Add write actions only after read actions are trusted. A safe next step is a tool that writes patches to a temporary file, not directly to your working tree. You can review the patch with git apply --check before applying it.

For example:

@mcp.tool()
def propose_patch(filename: str, patch: str) -> str:
    """Write a proposed patch to .ai/patches for human review."""
    patches_dir = ROOT / ".ai" / "patches"
    patches_dir.mkdir(parents=True, exist_ok=True)

    safe_name = filename.replace("/", "_").replace("..", "")
    target = patches_dir / f"{safe_name}.patch"
    target.write_text(patch)

    return f"Patch written to {target.relative_to(ROOT)}. Review before applying."

This keeps the assistant in the loop without letting it silently mutate your repo.
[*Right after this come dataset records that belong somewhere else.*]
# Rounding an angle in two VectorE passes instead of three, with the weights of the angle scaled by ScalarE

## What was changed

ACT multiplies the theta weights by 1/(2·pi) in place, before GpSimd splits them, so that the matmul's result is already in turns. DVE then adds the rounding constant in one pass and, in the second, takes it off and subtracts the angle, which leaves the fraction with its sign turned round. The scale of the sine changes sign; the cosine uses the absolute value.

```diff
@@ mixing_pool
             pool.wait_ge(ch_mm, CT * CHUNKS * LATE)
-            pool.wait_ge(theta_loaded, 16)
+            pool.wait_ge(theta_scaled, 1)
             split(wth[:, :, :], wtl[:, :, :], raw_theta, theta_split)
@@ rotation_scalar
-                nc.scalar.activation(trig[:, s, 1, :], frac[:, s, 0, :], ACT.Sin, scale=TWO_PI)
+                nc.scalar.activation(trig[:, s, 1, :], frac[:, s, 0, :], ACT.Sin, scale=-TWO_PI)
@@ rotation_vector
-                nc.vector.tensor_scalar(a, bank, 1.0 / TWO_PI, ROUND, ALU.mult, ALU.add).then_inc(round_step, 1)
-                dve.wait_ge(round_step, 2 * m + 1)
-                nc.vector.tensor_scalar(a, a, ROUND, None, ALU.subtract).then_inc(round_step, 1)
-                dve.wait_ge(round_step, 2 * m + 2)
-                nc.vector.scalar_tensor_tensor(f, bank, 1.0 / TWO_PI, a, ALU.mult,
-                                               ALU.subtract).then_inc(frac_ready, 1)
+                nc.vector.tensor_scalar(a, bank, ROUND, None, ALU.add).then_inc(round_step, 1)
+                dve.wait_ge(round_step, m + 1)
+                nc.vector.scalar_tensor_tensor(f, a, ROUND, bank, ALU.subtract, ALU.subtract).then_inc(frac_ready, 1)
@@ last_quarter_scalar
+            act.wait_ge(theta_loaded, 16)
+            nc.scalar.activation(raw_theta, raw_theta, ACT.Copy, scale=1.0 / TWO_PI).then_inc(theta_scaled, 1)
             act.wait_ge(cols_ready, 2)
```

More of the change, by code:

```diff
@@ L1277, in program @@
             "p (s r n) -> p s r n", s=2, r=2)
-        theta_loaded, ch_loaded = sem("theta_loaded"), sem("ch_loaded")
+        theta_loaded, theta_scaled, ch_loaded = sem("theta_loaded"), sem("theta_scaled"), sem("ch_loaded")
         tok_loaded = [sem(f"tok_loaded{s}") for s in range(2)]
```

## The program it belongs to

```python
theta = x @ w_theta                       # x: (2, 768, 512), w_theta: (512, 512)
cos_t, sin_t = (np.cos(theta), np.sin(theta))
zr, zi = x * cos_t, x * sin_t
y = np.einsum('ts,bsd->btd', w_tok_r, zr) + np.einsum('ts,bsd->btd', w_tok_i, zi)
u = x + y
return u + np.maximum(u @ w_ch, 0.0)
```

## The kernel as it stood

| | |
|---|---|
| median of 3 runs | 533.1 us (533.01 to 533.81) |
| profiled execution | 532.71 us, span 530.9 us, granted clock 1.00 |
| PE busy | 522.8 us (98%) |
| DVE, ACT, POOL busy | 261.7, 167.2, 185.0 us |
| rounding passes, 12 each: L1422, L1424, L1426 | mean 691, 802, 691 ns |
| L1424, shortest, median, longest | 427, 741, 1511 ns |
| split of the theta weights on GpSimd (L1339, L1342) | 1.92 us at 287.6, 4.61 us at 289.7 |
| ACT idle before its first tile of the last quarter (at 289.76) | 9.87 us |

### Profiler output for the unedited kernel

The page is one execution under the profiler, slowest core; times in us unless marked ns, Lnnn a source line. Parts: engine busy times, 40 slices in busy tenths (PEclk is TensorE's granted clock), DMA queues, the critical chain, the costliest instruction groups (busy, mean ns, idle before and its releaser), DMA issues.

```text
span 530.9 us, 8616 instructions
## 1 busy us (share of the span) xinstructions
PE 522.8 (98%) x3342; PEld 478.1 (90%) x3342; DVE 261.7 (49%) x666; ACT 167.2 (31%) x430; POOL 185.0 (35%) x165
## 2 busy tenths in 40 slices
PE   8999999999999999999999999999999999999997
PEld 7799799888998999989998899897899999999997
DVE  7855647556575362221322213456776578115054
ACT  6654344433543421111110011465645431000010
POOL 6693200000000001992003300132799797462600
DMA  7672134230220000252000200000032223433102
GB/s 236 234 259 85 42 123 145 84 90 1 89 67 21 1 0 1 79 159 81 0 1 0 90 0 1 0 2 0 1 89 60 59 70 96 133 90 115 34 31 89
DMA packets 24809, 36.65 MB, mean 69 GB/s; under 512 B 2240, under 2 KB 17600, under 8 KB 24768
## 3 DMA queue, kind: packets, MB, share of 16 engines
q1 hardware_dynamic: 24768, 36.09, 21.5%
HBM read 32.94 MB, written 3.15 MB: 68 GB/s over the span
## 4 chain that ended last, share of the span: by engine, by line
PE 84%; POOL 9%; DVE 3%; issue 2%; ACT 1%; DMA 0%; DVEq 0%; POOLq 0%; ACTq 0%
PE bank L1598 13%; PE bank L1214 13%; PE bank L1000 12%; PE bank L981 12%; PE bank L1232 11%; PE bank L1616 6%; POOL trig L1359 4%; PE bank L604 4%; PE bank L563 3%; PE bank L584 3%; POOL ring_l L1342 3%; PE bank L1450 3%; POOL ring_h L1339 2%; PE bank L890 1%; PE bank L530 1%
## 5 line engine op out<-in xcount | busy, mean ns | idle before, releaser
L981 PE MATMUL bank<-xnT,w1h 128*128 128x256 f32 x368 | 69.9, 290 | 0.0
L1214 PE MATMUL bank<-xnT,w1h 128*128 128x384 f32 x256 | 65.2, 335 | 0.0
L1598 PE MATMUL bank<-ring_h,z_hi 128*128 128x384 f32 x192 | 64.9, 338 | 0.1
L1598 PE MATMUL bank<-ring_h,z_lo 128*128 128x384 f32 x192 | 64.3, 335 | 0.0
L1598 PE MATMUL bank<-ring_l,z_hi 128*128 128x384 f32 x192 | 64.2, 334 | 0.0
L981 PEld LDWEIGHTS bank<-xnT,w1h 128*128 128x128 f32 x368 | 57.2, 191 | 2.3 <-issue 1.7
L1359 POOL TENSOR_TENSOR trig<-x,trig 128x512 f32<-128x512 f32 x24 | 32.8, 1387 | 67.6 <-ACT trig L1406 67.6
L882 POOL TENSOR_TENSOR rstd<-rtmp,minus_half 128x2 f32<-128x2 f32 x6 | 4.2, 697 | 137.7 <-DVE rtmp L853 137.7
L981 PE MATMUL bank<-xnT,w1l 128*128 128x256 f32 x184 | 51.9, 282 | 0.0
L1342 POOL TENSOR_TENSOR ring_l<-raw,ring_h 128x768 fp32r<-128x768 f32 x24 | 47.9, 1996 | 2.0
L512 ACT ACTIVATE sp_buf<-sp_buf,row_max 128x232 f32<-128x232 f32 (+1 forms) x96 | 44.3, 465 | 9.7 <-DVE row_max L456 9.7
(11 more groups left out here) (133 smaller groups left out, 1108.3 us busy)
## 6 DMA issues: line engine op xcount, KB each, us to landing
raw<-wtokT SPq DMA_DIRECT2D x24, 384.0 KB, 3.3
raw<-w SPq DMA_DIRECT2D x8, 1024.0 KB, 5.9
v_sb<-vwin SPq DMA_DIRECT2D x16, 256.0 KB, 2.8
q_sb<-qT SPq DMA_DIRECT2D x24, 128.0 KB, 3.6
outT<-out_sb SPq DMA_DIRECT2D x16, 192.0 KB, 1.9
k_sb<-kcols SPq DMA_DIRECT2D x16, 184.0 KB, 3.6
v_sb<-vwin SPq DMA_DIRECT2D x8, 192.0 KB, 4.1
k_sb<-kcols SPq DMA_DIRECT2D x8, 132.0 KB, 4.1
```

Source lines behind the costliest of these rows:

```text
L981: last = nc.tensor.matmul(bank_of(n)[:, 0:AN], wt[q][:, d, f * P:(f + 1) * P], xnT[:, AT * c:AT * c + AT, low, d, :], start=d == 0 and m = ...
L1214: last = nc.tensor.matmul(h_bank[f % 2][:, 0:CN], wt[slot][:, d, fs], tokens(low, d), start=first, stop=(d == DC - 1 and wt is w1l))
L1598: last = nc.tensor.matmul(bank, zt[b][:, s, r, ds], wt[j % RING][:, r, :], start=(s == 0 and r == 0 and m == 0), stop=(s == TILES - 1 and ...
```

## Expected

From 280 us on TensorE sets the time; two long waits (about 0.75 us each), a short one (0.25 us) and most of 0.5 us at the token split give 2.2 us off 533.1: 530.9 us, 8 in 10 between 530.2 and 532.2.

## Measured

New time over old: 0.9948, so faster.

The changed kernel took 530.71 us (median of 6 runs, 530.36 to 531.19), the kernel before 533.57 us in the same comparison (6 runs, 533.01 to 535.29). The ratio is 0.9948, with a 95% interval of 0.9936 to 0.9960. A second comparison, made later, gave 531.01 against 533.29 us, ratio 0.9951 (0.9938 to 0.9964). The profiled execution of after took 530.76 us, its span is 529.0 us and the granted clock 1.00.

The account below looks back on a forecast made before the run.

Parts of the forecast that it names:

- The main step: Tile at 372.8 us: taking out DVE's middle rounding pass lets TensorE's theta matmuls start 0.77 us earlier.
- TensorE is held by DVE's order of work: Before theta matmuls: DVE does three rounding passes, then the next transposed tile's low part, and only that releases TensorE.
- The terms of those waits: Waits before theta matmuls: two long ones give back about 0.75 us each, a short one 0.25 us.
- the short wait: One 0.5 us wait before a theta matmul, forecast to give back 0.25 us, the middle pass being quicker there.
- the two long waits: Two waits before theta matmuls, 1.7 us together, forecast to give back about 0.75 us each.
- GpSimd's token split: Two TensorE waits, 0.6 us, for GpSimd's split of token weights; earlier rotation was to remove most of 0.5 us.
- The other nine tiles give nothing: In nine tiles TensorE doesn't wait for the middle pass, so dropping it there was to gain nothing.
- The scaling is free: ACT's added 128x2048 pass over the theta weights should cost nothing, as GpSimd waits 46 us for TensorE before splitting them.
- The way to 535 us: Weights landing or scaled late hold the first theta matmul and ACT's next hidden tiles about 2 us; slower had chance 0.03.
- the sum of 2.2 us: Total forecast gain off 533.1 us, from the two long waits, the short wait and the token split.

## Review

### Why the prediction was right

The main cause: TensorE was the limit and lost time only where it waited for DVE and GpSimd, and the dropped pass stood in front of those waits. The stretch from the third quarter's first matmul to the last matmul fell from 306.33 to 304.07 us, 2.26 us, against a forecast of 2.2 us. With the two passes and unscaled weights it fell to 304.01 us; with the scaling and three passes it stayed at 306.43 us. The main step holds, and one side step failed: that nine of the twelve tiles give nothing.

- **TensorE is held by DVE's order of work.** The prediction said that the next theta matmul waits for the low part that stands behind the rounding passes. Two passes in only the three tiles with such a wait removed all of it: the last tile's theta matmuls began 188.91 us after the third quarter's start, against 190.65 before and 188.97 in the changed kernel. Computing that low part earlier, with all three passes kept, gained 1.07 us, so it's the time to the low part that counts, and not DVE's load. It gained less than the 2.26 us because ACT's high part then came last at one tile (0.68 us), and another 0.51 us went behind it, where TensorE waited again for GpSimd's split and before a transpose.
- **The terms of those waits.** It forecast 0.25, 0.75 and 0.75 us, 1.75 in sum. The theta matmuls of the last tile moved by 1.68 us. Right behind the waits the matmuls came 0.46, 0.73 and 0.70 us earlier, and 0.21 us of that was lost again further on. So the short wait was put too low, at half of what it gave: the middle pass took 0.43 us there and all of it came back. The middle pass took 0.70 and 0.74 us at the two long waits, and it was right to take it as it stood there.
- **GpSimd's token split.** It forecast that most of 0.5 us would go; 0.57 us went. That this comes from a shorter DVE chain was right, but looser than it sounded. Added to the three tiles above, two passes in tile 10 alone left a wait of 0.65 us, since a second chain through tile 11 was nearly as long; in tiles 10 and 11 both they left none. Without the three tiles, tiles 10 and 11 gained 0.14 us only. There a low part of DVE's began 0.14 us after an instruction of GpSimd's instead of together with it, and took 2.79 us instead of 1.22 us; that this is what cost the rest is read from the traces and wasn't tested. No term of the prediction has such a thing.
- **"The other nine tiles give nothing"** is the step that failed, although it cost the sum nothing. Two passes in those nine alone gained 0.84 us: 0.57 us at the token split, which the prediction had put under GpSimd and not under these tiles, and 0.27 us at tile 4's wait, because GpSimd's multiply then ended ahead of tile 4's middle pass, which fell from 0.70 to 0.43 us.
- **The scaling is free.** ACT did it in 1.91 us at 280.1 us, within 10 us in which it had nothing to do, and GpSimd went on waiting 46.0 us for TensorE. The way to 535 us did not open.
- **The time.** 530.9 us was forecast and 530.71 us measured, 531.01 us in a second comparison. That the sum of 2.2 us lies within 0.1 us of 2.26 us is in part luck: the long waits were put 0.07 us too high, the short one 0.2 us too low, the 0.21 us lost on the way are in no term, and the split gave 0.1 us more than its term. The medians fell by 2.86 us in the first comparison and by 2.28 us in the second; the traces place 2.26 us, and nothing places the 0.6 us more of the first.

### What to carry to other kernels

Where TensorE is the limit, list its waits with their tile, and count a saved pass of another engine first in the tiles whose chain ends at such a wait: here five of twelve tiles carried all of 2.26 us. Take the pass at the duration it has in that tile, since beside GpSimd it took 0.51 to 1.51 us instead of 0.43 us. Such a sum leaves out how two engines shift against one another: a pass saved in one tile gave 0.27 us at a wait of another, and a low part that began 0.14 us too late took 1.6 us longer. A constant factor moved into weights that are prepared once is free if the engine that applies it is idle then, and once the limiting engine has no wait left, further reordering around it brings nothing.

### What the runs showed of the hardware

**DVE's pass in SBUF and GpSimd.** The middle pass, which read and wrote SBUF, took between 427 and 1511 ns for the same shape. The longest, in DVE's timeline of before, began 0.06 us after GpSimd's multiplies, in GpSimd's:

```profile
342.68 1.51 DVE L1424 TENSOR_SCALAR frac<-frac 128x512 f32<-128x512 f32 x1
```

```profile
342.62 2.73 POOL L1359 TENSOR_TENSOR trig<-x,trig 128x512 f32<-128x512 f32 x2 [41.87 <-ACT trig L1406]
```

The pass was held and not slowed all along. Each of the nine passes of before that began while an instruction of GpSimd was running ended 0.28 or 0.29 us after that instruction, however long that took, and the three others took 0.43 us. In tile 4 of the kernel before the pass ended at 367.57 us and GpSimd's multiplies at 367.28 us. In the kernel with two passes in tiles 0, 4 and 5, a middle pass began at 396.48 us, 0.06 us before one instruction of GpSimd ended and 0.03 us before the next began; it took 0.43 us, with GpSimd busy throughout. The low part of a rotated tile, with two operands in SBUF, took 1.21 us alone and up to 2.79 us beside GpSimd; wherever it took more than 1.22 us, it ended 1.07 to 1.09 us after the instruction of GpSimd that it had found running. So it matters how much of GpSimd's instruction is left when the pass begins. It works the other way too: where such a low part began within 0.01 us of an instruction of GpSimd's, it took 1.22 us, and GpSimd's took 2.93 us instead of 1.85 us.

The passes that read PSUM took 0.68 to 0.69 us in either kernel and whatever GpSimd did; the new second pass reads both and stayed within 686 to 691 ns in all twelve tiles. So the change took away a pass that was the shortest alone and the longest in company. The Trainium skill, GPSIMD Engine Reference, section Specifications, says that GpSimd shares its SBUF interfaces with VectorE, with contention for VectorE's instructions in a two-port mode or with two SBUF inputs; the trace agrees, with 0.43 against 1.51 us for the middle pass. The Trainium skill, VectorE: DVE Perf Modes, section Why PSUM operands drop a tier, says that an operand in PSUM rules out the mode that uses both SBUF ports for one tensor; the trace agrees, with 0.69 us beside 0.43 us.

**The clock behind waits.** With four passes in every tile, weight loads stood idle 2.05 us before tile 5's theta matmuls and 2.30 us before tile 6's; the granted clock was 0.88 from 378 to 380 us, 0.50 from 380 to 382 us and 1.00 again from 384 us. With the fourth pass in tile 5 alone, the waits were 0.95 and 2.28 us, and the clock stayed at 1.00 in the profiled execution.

If you want team-wide usage, move slowly. Shared assistants need shared rules, access control, secret handling, and logging. A personal assistant can be scrappy. A team assistant becomes infrastructure.

The Takeaway

A useful personal AI assistant is not a magic personality in your editor. It is a practical system: a model, your project context, a few safe tools, and clear instructions.

Start with Continue or your preferred AI editor, connect a model you trust, add MCP tools for code search and test runs, and write down your project conventions. Keep the first version read-heavy and boring. If it can reliably answer “where is this behavior implemented?” and “why is this test failing?” it is already saving you real time.

The best personal AI assistant is not the one with the flashiest demo. It is the one that understands your repo well enough to reduce the 11 PM debugging fog, while still leaving you in control of the code you ship.